Conheça alguns dos livros de Eliane Potiguara

  • A Terra é Mãe do Índio (1989)
  • Metade Cara, Metade Máscara (2004)
  • O Pássaro Encantado (2014, infantojuvenil)
  • A Cura da Terra (2015, infantojuvenil)
  • O Vento Espalha Minha Voz Originária (2023)

Conheça mais sobre ela. (com o link: http://www.elianepotiguara.org.br/)

Assista à entrevista completa com Eliane Potiguara no canal do Youtube de Radis

Guerreiras da ancestralidade


Quitéria Pankararu [1939-2010]

Nascida na aldeia Saco dos Barros, em Pernambuco, Dona Quitéria Binga tornou-se uma liderança importante do Povo Pankararu e dos indígenas do Nordeste, já nos anos 1970, destacando-se na defesa do direito à educação e das mulheres.

Conheça mais de sua história: https://bit.ly/quiteriapankararu.


Marta Guarani Kaiowá [1942-2003]

Da aldeia Jaguapiru, no Mato Grosso do Sul, Marta Guarani, conhecida como Kunhã Gevy, destacou-se desde jovem na luta contra violências e abusos cometidos contra os povos indígenas da região e foi perseguida pela ditadura militar por defender o acesso à terra e os direitos das mulheres.

Leia mais: https://bit.ly/martaguarani.


Deolinda Prado [1953-2023]

Em Santa Cruz do Turi, no Alto Rio Negro, no Amazonas, nasceu Deolinda Freitas Prado, do Povo Desana, uma das fundadoras da Associação Mulheres Indígenas do Rio Negro (AMARN), com o objetivo de acolher outras mulheres indígenas, como ela, expulsas de sua terra e que chegavam a Manaus. Participou ativamente das discussões da Constituinte de 1988.

Leia mais: https://bit.ly/deolindaprado.


Andila Kaingáng [1954]

Nascida na Reserva Indígena Carreteiro, no Rio Grande do Sul, Andila é educadora, escritora, contadora de histórias e artesã. Além do envolvimento na educação escolar indígena, atuou como liderança no processo de retomadas de terra, inspirada por seu pai, Cacique Manoel Inácio.
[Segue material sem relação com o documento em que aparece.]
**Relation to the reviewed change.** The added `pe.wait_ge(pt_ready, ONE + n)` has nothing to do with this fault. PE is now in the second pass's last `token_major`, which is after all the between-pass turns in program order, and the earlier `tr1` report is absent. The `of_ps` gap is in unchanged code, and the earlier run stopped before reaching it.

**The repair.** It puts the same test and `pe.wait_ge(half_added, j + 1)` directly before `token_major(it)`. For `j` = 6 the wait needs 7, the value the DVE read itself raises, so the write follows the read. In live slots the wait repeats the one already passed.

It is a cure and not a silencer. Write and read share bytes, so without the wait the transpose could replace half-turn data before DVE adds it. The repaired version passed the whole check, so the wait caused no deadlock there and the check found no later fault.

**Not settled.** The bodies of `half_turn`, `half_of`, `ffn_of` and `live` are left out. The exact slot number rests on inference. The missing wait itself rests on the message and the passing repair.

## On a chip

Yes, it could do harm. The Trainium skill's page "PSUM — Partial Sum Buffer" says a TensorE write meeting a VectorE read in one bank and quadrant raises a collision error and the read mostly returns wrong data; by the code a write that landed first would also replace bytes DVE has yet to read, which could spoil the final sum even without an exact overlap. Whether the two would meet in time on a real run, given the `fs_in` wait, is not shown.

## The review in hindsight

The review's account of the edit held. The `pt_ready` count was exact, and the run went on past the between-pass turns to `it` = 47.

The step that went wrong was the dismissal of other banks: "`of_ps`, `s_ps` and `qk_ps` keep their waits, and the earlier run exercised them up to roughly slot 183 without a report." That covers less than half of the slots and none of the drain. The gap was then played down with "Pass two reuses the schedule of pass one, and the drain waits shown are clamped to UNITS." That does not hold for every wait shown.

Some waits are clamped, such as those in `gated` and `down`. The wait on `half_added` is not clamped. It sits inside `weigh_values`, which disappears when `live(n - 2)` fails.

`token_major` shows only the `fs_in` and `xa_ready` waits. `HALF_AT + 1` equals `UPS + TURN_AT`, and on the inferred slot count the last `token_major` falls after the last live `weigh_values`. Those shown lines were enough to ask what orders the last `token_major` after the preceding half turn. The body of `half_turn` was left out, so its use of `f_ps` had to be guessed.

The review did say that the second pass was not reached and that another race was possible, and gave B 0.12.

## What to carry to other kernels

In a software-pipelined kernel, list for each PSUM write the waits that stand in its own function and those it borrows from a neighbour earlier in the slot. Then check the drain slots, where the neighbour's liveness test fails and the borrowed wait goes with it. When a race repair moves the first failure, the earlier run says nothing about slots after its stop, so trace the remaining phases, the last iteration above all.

Leia mais: https://bit.ly/andilakaingang.


Chiquinha Paresí [1960]

Professora desde 1977 e doutora em Antropologia Social pelo Museu Nacional da UFRJ, Francisca Navantino Pinto de Ângelo nasceu na Aldeia Rio Formoso, do Povo Paresí, em Tangará da Serra (Mato Grosso). É conhecida como liderança aguerrida na defesa da educação diferenciada indígena e dos direitos originários.